(see AUDIO FILES for information on the *.wav files)
This demonstration is based on the work of Shannon et al (see
references below). The speech utterance of the numbers "1 2
3" is first filtered by five gamma-tone filters (each with a
Q of 10) centered at 200 Hz, 400 Hz, 800 Hz, 1600 Hz, and 3200
Hz. The envelope of the filtered speech waveform at the output of
each filter is extracted by rectifying the filtered waveform and
low-pass filtering at 100 Hz. A broadband noise is then filtered
with the same five gamma-tone filters that were used to filter
the speech waveform. Each of these filtered noises is then
multiplied by the envelope extracted from the respective filtered
speech waveform. That is, the 200-Hz extracted speech envelope is
multiplied times the 200-Hz filtered noise, the 400-Hz extracted
envelope times the 400-Hz filtered noise, and so on. The Figure describes this signal
processing and generation procedure for two filter bands; a
low-frequency band (low CF) shown at top and a high-frequency
band (high CF) shown on the bottom. The two envelope-modulated
noise bands could be added together or presented in isolation.
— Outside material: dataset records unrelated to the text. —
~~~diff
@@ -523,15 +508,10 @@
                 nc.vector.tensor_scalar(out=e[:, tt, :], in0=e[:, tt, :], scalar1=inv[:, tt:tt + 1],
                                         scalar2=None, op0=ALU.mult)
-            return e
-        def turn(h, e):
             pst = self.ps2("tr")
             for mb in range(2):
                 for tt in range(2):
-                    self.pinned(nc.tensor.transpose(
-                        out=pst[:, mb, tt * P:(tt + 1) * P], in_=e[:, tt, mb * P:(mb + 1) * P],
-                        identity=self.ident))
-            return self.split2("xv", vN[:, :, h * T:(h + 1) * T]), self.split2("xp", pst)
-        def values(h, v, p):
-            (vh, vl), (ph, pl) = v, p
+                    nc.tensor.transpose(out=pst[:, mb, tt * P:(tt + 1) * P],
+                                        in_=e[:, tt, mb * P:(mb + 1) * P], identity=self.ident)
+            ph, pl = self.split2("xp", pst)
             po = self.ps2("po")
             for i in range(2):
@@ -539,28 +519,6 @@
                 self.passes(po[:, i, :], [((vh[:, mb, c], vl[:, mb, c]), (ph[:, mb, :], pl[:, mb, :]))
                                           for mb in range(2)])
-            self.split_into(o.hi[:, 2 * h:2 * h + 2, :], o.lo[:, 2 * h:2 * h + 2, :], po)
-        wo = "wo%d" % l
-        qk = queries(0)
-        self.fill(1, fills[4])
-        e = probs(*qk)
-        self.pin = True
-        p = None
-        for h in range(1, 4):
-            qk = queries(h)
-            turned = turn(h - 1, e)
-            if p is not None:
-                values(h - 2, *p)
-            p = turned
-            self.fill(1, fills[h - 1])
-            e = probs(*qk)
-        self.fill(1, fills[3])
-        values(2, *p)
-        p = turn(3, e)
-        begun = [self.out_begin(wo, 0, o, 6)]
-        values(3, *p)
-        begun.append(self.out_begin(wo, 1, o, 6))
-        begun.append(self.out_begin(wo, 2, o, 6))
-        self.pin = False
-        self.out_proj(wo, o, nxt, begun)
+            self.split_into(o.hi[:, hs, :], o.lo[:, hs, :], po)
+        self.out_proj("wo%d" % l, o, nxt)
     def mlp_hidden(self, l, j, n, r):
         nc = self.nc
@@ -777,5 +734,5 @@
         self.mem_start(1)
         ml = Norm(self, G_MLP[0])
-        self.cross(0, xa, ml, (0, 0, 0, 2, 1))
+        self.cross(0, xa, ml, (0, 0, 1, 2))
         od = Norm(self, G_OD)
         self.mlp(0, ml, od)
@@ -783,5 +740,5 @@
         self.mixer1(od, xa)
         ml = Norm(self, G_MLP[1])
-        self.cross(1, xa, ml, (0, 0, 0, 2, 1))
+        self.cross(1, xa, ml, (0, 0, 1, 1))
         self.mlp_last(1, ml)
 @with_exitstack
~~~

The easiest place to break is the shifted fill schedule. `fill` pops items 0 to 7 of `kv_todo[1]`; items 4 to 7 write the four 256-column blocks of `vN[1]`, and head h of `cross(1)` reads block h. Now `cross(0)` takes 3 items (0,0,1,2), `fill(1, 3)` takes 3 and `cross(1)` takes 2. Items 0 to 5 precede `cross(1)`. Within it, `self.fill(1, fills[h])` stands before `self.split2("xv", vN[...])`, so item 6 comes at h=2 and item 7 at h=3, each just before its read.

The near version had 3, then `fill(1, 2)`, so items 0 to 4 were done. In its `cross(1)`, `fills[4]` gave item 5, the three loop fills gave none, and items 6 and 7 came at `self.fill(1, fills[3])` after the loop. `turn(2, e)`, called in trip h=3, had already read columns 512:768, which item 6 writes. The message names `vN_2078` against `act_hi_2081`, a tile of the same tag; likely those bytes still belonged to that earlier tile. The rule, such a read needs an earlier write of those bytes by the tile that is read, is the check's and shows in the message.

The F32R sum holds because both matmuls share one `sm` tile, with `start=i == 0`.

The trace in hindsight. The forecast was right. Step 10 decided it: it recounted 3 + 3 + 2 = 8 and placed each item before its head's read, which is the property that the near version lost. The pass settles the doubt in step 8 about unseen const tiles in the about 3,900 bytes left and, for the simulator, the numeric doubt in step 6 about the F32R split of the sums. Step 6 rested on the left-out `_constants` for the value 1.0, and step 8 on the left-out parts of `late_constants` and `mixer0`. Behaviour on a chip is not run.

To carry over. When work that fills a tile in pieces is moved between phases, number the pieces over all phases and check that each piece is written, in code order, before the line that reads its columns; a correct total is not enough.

By
clicking on
1-2-3 you
will hear the starting speech waveform.
Clicking on
200-Hz
Band, will produce the waveform of the 200-Hz band of noise
modulated with the envelope of the speech waveform filtered at
200 Hz.
Clicking on
200+400-Hz
Bands, will produce the waveform of the 200-Hz band of noise
modulated with the envelope of the speech waveform filtered at
200 Hz plus the 400-Hz band multiplied by its respective
envelope.
Clicking on
200+400+800-Hz
Bands, will produce the waveform of the 200-Hz band of noise
modulated with the envelope of the speech waveform filtered at
200 Hz plus the 400-Hz band and the 800-Hz band each multiplied
by their respective envelopes.
Clicking on
200+400+800+1600-Hz
Band, will produce the waveform of the 200-Hz band of noise
modulated with the envelope of the speech waveform filtered at
200 Hz plus the 400-Hz band, the 800-Hz band, and the 1600-Hz
band each multiplied by their respective envelopes.
Clicking on
200+400+800+1600+3200-Hz
Bands, will produce the waveform of the 200-Hz band of noise
modulated with the envelope of the speech waveform filtered at
200 Hz plus the 400-Hz band, the 800-Hz band, the 1600-Hz band,
and the 3200-Hz band each multiplied by their respective
envelopes.
You will notice that the intelligibility of the speech-like sound increases as the number of bands that are added together increases. The five-band condition (200+400+800+1600+3200-Hz) produces a highly intelligible version of "1-2-3."
Clicking on
Altered
Band will produce the waveform generated when the bands used
to filter the speech are different from those used to filter the
noise. In particular, the center frequency of the bands used to
filter the noise were lowered one-octave below those used to
filter the speech waveform. That is, the envelope extracted from
the 200-Hz filtered portion of speech was multiplied times a
100-Hz center frequency filtered band of noise, the 400-Hz
extracted envelope was multiplied times a 200-Hz center frequency
filtered band of noise, and so on until the 3200-Hz extracted
envelope was multiplied times a 1600-Hz center frequency filtered
band of noise. Then all five bands of noise were added together
as in the case of the 200+400+800+1600+3200-Hz Band condition.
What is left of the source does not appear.